I am a firm believer that education dramatically shapes the adult life of a child.  Take two children from similar backgrounds and have one graduate high school and the other drop out–the graduate will see dramatic social and economic benefits.  Further, the society around him will be better off as well.  High school drop-outs cost us, all of us, millions of dollars a year in physical damage and management.

And so, of course, it makes sense to have a system of public education.  What I find interesting is how each side of the political spectrum would explain such an entitlement program.  For example:

  1. The Left.  This one is easy.  The Left clearly feels that wealth and accumulation is something that springs up from the ground and is obtained by the “lucky” or “greedy” by muscling and elbowing out the less fortune or the week.  The Left would gladly take from the rich and distribute to the poor so that everyone had an equal chance.  Predictably, this typically make me lose my belly whenever I think about it.
  2. The Right.  This one is harder.  The Right, you see, is against entitlement programs almost all of the time.  No government provided health insurance.  No government provided mass transit.  No government provided welfare.  All of it.  “Man is free; let him obtain that which he needs” is their mantra.  While acknowledging that the Right could use a marketing approach that vastly improves the tone of their message, I emphatically agree with this take.  It is one of Individual Liberty that necessarily acknowledges Individual Responsibility.  The subtle and yet critical distinction is that in almost ALL cases, children in our society are incapable of expressing their Individual Liberty.  They either are lacking the intellectual capacity to express that Liberty [they are children after all, incapable of crossing the street in many cases] or they lack the legal status to exert that Liberty.  As such, it becomes incumbent upon us to restore to that child a reasonable course of action, which, through no fault of their own, they have been prevented from following.  In other words, just because Johnny’s mommy and daddy are fools who don’t take care of their child by sending him to school, does not make it Johnny’s fault.

And so it is that I agree with both the Left and the Right.  But I feel that the path each takes to their respective positions is wrong and illogical.  Further, because I believe as I do as expressed in #2 above, I do NOT agree with the right that we Ought take public monies meant for Public Education and dispense it in the form of vouchers for private education.  The monies collected and spent is for the general public, not for the individual child or family.

The way to make sure that kids get the education they need?  By doing it the right way:

Durham, N.C. — Family income should not determine a child’s destiny.
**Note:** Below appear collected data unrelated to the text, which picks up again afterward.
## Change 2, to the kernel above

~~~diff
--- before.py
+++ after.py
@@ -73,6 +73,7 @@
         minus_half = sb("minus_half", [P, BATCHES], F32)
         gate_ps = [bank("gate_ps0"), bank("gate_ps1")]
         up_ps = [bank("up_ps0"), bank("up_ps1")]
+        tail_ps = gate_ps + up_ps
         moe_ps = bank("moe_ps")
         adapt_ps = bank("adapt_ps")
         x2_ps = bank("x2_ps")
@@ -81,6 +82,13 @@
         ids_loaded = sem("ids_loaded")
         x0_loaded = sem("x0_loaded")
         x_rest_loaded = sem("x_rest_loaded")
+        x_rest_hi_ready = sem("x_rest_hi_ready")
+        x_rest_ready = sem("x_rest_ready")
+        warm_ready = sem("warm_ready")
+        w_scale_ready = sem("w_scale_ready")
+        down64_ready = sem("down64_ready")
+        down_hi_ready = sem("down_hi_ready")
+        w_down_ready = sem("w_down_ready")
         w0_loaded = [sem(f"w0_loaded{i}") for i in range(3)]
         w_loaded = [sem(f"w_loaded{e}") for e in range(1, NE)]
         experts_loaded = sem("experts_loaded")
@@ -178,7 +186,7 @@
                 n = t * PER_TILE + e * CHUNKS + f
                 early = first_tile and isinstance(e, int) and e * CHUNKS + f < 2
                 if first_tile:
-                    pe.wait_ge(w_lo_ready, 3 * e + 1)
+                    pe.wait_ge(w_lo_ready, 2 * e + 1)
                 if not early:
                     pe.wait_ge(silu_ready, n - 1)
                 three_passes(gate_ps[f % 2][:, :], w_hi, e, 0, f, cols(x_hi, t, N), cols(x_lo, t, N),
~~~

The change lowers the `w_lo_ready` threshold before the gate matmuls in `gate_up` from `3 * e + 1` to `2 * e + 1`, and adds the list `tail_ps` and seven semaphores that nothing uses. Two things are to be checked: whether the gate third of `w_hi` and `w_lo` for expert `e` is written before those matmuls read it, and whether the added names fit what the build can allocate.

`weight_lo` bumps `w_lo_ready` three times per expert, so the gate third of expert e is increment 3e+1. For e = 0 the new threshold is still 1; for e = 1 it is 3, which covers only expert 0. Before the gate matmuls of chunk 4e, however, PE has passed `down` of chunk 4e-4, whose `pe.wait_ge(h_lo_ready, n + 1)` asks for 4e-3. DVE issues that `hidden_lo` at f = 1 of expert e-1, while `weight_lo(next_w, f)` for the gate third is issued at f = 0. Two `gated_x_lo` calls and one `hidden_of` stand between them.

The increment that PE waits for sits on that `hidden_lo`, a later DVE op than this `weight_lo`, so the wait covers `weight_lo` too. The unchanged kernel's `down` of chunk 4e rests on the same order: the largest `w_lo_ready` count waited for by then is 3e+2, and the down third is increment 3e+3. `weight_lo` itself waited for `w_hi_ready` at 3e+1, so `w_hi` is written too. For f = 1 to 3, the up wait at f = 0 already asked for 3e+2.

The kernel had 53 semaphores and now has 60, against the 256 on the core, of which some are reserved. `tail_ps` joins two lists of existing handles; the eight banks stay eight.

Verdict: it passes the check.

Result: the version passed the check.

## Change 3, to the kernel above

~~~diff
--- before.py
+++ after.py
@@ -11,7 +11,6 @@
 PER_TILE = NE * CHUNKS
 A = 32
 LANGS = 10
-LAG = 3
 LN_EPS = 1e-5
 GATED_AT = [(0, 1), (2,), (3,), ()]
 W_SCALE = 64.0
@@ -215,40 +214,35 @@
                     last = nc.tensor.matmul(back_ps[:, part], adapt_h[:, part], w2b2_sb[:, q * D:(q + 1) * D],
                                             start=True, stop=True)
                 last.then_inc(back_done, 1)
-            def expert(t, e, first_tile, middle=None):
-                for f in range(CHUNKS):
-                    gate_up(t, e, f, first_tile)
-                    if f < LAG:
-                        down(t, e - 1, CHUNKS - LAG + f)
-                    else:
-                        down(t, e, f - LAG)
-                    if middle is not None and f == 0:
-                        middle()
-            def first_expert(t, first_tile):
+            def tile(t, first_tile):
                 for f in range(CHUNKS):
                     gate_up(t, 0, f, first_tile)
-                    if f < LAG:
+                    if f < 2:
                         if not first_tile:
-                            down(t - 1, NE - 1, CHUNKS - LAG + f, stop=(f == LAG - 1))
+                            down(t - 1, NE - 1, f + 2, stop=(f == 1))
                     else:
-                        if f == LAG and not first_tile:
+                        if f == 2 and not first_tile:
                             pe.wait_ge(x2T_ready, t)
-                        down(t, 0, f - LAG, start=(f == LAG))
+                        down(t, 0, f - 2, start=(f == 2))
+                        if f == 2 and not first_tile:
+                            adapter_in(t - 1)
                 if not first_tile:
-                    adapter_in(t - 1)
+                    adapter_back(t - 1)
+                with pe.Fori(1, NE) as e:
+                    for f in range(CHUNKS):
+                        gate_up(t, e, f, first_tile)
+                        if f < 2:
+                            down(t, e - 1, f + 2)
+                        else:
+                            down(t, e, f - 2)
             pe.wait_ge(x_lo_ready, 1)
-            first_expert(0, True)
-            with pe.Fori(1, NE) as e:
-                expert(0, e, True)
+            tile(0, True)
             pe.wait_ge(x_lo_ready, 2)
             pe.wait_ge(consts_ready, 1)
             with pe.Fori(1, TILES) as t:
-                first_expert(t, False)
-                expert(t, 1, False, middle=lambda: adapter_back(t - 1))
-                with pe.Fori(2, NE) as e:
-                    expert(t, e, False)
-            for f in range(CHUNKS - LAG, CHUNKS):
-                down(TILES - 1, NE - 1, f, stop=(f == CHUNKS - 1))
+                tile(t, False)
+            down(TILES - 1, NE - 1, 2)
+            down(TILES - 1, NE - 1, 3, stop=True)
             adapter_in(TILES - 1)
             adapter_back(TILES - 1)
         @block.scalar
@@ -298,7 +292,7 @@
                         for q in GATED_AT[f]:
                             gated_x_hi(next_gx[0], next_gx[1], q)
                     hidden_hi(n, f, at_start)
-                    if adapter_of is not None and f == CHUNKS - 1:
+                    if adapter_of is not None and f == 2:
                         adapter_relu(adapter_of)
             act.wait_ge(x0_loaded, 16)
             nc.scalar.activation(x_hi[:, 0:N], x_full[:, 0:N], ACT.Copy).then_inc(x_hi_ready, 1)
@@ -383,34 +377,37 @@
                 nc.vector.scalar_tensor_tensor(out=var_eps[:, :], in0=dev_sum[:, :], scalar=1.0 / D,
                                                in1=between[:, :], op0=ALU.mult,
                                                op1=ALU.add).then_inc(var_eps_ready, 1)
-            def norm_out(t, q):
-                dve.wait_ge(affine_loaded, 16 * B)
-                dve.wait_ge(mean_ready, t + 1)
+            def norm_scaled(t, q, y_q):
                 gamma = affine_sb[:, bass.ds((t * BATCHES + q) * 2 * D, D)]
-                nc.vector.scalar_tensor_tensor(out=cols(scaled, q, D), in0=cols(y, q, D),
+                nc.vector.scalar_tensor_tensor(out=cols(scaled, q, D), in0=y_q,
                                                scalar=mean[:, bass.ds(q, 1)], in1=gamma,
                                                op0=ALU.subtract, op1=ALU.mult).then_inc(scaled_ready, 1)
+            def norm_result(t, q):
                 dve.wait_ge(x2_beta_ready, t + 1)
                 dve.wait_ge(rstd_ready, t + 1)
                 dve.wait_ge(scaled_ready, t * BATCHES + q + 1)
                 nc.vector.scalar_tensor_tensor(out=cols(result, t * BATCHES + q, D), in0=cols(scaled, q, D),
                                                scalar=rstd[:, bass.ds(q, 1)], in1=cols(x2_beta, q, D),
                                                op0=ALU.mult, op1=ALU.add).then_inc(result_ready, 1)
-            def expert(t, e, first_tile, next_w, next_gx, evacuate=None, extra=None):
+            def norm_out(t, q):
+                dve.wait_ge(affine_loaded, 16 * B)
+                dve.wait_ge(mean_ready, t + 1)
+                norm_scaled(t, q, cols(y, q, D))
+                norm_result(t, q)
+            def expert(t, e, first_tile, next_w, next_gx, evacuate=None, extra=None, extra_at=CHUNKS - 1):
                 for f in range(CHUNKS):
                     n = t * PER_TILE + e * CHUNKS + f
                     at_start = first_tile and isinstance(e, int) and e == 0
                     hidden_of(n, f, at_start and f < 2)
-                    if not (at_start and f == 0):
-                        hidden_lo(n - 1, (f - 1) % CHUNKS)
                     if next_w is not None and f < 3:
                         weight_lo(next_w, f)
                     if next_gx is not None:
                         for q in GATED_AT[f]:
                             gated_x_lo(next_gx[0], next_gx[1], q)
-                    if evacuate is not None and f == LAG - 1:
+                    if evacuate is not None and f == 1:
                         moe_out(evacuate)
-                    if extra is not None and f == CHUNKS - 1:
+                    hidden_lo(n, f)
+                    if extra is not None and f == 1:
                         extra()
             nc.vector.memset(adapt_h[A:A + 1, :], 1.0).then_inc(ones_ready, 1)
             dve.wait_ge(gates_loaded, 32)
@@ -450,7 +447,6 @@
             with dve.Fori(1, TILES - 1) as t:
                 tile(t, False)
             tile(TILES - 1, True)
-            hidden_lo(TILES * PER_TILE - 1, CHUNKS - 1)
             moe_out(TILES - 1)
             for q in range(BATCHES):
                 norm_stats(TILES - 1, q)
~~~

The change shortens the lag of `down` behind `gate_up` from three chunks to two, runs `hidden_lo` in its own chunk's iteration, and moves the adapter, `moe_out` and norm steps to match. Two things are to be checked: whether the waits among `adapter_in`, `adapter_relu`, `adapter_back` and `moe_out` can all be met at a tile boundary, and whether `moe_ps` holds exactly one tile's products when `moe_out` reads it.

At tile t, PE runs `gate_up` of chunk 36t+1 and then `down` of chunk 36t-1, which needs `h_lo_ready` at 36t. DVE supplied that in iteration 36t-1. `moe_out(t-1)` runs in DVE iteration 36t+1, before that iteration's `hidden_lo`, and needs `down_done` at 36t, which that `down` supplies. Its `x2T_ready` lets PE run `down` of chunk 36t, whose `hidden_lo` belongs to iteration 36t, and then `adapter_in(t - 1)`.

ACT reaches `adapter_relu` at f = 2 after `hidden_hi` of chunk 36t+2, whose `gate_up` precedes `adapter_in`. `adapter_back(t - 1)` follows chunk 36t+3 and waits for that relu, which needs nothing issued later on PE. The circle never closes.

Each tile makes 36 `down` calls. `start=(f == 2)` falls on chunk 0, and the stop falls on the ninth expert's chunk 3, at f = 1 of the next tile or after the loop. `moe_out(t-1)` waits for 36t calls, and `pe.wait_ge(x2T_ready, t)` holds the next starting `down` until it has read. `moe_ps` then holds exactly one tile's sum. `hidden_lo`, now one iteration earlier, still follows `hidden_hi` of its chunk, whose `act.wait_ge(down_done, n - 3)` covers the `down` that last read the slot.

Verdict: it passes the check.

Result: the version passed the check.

That’s the premise behind Union Independent School, a new private school that opened this year in Durham.

Thanks to private donations and contributions, including $2 million from Union Baptist Church, the school has 74 students in kindergarten through second grade. The students are chosen by lottery and attend for free.

Thanks to private donations and contributions, including $2 million from Union Baptist Church, the school has 74 students in kindergarten through second grade. The students are chosen by lottery and attend for free.

This, ladies and gentlegerms, is how things get done in the real world!